UN VIAJE DE REYES
De Milán a Bologna, pasando por Florencia, esta crónica evoca varios encuentros con Melchor, Gaspar y Baltasar. De paso, recuerda que la aventura del arte es un viaje en sí mismo, y que una cabalgata por museos e iglesias puede ser mucho más ilustrativa, estimulante y amena de lo que imaginamos.
No recuerdo cuándo ni dónde habré visto por primera vez una Adoración de los Reyes Magos. Mi memoria evoca puntualmente, eso sí, los créditos de El sacrificio (la imprescindible película de Andrei Tarkovsky), sobre el cuadro que les dedicó Leonardo, recorrido morosamente por la cámara del director ruso y con música de Bach de fondo; aunque para ser sincero, el brutal impacto que produjo en mi alma de cinéfilo aquella película no fue suficiente para que me interesara profundamente en el asunto por un buen tiempo.
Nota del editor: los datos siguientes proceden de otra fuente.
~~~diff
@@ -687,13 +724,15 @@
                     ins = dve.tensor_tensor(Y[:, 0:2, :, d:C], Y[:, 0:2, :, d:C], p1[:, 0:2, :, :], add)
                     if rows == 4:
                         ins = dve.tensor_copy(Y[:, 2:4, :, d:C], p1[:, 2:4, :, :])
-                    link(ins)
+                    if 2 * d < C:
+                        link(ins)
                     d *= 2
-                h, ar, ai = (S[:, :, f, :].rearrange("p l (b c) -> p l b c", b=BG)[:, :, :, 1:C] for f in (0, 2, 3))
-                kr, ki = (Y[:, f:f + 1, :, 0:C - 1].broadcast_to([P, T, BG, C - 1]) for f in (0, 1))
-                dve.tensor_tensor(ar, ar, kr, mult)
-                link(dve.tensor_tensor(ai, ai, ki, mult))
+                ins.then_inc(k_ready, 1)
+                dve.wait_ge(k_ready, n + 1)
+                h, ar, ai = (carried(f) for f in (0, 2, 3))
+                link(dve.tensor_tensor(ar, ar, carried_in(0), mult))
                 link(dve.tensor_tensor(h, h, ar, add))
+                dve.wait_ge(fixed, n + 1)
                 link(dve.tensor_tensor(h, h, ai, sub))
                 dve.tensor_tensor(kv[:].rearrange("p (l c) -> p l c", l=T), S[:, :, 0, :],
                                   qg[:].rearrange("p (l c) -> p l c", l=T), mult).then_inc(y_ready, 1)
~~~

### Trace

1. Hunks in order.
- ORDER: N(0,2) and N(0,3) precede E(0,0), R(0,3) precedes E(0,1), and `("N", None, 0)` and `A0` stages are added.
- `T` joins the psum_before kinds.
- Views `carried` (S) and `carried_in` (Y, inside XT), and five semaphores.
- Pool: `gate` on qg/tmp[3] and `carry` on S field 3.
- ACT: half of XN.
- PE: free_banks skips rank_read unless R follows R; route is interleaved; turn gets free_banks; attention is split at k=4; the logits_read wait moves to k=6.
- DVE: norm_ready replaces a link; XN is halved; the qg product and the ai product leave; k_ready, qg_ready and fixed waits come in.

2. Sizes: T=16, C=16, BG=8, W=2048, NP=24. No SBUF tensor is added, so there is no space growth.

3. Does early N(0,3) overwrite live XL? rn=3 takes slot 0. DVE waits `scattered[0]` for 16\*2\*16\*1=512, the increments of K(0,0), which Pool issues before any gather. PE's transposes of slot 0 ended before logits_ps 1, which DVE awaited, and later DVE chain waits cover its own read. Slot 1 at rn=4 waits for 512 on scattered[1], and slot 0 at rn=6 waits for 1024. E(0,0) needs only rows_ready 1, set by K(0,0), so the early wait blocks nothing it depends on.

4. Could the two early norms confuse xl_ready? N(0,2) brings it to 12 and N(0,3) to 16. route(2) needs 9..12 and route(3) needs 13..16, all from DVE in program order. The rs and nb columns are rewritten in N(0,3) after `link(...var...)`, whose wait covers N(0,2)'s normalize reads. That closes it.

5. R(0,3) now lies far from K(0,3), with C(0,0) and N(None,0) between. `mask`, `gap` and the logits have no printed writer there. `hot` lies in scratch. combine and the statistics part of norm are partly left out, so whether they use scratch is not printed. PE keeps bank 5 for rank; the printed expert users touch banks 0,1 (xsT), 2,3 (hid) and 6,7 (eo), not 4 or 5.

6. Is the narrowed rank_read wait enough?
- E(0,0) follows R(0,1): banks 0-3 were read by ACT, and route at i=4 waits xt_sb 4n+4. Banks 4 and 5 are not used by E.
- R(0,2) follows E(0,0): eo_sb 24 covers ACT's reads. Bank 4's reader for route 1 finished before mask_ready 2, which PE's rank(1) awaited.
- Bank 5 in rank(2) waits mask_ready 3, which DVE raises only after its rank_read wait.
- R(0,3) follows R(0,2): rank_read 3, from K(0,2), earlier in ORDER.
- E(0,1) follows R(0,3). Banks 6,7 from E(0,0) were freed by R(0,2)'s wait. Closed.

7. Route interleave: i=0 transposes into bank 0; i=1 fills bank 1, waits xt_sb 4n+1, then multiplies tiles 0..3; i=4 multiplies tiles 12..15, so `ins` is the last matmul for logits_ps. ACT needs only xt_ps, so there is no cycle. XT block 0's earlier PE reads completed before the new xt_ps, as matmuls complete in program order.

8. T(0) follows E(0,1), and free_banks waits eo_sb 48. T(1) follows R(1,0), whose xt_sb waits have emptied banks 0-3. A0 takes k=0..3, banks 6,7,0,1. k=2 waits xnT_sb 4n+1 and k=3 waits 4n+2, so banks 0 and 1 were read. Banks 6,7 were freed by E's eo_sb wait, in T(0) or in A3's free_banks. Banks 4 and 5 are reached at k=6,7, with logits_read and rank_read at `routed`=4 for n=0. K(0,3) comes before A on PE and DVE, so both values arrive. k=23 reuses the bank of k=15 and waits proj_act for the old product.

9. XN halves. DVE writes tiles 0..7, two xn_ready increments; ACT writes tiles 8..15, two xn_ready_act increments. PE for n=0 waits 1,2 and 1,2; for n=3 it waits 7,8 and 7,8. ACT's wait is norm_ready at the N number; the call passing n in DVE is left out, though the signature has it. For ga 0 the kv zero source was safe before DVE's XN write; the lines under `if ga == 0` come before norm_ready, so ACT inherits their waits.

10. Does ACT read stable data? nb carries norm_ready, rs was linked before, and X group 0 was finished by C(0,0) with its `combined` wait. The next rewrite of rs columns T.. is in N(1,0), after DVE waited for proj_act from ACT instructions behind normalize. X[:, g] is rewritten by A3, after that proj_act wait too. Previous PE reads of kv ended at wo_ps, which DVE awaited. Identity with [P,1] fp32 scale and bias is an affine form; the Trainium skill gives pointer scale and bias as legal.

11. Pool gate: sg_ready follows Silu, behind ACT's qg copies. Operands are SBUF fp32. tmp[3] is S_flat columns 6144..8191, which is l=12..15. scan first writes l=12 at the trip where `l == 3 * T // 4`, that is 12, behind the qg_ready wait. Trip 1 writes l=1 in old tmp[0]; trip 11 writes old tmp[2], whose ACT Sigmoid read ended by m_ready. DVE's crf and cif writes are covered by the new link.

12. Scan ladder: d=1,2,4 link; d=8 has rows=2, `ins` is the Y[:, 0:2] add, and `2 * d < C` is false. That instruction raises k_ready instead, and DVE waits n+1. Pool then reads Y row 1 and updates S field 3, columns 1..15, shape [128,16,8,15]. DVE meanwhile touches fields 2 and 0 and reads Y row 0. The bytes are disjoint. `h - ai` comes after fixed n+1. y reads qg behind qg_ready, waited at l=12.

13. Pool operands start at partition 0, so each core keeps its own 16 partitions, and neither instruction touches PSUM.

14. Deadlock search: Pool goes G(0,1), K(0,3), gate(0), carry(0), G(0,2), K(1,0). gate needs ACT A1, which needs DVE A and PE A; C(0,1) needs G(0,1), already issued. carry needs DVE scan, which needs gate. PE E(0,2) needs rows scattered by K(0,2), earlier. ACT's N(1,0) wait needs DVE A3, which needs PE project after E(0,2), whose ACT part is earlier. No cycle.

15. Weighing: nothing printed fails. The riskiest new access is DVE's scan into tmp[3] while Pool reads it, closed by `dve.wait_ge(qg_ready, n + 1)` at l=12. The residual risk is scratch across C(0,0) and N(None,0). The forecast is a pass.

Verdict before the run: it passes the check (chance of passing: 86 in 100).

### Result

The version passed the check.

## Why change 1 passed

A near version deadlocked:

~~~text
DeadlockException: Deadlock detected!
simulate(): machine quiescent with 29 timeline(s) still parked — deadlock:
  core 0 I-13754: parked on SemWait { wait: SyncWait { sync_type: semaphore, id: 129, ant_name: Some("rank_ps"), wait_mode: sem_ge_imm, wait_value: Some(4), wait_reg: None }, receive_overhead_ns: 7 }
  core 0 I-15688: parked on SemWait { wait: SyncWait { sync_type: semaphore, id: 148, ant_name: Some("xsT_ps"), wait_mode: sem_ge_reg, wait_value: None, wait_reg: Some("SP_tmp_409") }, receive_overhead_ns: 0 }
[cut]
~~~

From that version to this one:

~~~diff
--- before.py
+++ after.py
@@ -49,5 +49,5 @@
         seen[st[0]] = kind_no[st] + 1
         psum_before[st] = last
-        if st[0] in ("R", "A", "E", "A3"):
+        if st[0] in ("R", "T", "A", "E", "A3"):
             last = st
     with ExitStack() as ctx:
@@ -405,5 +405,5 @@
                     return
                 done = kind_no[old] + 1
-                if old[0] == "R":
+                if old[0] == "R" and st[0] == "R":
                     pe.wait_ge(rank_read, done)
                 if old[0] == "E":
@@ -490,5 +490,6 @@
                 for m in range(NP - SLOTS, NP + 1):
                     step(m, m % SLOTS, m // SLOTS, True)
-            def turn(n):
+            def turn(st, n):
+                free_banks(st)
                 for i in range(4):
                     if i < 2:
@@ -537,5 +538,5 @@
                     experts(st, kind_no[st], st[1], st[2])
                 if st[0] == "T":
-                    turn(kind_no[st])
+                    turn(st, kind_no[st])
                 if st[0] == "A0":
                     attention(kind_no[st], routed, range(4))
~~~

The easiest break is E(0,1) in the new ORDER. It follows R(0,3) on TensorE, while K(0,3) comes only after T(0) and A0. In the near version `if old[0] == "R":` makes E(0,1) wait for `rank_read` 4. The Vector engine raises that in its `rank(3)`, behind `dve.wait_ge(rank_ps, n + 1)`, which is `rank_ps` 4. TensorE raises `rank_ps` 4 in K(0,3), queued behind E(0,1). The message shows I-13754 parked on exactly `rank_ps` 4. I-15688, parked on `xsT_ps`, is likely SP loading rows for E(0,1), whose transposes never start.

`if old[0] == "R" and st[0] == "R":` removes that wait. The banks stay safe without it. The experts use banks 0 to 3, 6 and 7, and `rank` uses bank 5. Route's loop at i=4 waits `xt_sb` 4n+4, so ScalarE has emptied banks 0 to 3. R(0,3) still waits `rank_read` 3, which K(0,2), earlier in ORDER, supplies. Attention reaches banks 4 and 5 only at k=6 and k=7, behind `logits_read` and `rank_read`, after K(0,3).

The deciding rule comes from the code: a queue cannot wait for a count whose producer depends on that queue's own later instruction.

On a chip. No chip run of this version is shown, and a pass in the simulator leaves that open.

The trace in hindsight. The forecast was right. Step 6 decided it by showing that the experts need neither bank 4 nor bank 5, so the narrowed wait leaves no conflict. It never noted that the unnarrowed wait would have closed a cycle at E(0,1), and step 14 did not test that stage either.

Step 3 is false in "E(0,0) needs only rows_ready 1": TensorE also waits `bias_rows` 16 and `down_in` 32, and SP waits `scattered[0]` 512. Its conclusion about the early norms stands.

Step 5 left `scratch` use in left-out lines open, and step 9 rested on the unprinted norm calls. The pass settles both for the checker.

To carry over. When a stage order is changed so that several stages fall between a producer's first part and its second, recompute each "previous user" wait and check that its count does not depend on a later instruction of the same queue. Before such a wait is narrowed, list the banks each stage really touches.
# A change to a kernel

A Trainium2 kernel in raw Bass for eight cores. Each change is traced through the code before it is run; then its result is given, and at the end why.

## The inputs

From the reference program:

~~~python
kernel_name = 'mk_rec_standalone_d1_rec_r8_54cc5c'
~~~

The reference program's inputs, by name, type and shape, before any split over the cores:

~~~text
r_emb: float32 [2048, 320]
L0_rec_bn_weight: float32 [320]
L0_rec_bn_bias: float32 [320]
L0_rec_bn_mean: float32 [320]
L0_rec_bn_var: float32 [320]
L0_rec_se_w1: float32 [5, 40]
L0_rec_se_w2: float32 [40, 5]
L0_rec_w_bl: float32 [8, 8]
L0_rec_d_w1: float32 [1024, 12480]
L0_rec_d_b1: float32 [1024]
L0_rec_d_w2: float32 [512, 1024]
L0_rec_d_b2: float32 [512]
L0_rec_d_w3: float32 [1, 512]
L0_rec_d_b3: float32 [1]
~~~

Muchos años más tarde (décadas después, una vida después), una helada pero luminosa mañana de invierno, A. y yo nos encontramos festejando Reyes en Milán, mientras la ciudad se preparaba para celebrar la Epifanía con el cortejo alegórico musical de cada 6 de enero: un simpático desfile en el que los reyes magos, acompañados de orquesta y de unos cuantos figurantes, salen en procesión desde la plaza del Duomo hasta las columnas de San Lorenzo. Habíamos consagrado la mañana al delirio gótico de la catedral, incluyendo sus fascinantes techos; habíamos almorzado acodados al venerable mostrador de la Pasticceria Marchesi, y hasta le habíamos presentado nuestros respetos (póstumos) al profesor Umberto Eco a las puertas de su fabuloso apartamento en el número 13 de Piazza Castello.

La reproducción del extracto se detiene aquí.